[Stored data]
====================

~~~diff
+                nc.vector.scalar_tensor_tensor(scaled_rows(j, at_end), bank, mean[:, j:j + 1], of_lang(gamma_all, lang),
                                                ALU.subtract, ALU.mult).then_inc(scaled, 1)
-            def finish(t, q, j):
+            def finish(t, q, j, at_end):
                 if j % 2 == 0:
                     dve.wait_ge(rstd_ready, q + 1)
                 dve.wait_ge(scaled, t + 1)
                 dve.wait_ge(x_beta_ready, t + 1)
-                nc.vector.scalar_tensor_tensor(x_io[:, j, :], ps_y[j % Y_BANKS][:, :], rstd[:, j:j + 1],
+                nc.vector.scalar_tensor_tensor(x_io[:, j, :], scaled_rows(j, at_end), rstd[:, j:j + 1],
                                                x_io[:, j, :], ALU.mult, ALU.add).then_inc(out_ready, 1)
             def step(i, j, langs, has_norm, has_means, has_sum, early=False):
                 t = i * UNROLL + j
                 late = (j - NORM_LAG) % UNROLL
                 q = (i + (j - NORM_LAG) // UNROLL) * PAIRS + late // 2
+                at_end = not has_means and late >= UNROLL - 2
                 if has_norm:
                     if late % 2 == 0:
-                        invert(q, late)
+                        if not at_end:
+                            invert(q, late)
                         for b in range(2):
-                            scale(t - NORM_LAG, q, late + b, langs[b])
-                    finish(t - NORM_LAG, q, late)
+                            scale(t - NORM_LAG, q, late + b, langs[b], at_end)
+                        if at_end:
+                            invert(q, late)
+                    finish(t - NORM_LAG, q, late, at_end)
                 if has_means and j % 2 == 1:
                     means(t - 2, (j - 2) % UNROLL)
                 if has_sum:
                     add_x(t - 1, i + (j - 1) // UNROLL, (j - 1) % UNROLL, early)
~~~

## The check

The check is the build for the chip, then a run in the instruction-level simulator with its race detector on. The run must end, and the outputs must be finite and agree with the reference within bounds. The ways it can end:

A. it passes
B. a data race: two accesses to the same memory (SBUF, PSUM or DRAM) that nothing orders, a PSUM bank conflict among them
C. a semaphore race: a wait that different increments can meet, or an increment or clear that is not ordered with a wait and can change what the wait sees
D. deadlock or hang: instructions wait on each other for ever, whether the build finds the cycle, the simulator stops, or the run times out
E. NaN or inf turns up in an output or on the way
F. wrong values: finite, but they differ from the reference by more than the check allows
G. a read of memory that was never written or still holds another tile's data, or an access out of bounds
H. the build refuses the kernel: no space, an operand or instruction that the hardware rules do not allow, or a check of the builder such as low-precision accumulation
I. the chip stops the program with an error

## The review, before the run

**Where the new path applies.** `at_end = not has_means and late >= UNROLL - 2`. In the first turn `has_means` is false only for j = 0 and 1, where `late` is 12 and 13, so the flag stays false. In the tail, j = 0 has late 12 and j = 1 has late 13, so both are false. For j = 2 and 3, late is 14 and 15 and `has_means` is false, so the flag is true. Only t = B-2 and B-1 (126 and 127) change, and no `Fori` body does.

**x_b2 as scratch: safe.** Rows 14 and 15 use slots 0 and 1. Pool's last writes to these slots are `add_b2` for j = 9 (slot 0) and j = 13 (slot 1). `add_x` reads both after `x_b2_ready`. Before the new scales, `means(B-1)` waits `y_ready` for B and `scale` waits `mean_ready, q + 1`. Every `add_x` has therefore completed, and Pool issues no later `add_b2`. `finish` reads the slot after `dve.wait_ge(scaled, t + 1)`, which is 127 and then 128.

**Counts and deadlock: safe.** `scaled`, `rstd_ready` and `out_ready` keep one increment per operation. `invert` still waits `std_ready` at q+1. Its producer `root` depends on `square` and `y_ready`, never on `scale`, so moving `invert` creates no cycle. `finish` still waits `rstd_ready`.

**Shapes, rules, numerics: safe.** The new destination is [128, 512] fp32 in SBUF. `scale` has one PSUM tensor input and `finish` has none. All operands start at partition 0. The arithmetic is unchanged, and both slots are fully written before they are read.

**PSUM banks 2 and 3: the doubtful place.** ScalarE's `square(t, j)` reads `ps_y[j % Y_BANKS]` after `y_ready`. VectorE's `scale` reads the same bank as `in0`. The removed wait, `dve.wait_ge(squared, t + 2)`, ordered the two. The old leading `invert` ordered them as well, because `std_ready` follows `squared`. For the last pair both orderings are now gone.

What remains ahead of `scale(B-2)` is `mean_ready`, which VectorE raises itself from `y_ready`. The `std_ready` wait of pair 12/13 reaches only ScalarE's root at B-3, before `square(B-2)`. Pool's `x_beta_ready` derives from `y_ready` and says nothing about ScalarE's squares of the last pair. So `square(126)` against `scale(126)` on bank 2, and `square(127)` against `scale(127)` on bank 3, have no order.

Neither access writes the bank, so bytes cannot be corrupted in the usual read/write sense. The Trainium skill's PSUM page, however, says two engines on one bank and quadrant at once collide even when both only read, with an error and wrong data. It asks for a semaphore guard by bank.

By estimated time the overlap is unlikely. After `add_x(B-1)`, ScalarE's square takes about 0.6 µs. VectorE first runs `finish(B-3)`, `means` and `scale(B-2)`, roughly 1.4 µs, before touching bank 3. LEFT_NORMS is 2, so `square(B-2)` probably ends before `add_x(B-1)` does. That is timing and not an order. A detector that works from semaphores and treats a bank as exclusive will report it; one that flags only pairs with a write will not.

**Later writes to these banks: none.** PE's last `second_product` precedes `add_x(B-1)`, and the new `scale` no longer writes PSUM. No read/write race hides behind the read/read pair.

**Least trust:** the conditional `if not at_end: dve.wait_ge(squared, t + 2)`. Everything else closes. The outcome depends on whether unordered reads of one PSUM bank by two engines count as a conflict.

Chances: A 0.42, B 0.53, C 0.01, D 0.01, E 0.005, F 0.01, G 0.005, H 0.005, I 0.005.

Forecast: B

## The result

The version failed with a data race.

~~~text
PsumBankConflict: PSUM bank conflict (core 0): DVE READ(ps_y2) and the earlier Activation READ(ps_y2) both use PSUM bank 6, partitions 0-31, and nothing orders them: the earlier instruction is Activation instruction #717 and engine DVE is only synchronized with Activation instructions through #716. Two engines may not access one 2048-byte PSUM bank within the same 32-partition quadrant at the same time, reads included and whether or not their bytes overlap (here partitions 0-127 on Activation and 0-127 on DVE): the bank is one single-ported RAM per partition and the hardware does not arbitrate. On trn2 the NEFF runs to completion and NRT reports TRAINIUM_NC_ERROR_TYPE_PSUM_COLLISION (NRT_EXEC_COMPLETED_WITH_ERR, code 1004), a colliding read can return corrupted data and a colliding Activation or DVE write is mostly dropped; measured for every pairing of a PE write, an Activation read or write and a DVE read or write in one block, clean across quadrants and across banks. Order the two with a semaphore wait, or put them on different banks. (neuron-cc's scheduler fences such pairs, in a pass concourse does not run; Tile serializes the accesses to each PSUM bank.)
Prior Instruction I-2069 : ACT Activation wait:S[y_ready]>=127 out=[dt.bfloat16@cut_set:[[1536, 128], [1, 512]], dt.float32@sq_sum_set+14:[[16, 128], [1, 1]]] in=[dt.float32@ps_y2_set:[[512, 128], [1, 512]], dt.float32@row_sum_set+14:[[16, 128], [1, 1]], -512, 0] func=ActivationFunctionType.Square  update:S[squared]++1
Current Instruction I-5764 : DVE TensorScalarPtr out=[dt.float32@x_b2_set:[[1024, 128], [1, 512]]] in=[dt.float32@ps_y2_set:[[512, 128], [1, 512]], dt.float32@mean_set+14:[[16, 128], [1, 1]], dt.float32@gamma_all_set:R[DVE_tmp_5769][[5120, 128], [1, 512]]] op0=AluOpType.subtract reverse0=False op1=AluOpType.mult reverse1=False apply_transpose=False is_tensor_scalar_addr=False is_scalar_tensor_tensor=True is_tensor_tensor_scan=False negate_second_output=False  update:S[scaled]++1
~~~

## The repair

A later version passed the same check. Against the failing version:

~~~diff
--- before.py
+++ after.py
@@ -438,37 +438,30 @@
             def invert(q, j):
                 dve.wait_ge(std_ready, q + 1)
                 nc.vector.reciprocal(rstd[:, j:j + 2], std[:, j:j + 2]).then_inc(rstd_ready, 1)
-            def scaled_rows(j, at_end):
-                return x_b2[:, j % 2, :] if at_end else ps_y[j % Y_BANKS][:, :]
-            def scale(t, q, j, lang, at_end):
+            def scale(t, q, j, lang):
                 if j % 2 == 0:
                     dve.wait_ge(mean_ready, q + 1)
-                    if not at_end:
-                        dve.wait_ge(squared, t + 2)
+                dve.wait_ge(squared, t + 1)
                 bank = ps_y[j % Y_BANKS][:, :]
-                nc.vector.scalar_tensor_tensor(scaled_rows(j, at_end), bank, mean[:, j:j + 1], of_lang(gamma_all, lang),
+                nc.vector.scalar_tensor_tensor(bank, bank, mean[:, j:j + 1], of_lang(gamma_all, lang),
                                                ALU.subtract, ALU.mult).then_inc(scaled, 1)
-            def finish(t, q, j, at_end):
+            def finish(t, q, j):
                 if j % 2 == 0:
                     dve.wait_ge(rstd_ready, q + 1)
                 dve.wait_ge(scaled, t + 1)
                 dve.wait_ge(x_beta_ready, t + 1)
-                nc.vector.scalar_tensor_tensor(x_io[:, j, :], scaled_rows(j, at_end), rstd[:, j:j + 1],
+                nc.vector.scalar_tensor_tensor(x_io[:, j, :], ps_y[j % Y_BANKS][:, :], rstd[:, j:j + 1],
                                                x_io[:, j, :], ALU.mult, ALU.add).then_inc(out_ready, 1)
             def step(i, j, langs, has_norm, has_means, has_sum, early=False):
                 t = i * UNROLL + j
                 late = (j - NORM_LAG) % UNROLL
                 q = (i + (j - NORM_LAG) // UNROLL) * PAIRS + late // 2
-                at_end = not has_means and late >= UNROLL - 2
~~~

====================

=== WHAT THE TASK ASKS ===
Pull out every line in the data above that has the word "SBUF".

=== EXERCISE SOLUTION ===
B. a data race: two accesses to the same memory (SBUF, PSUM or DRAM) that nothing orders, a PSUM bank conflict among them
**Shapes, rules, numerics: safe.** The new destination is [128, 512] fp32 in SBUF. `scale` has one PSUM tensor input and `finish` has none. All operands start at partition 0. The arithmetic is unchanged, and both slots are fully written before they are read.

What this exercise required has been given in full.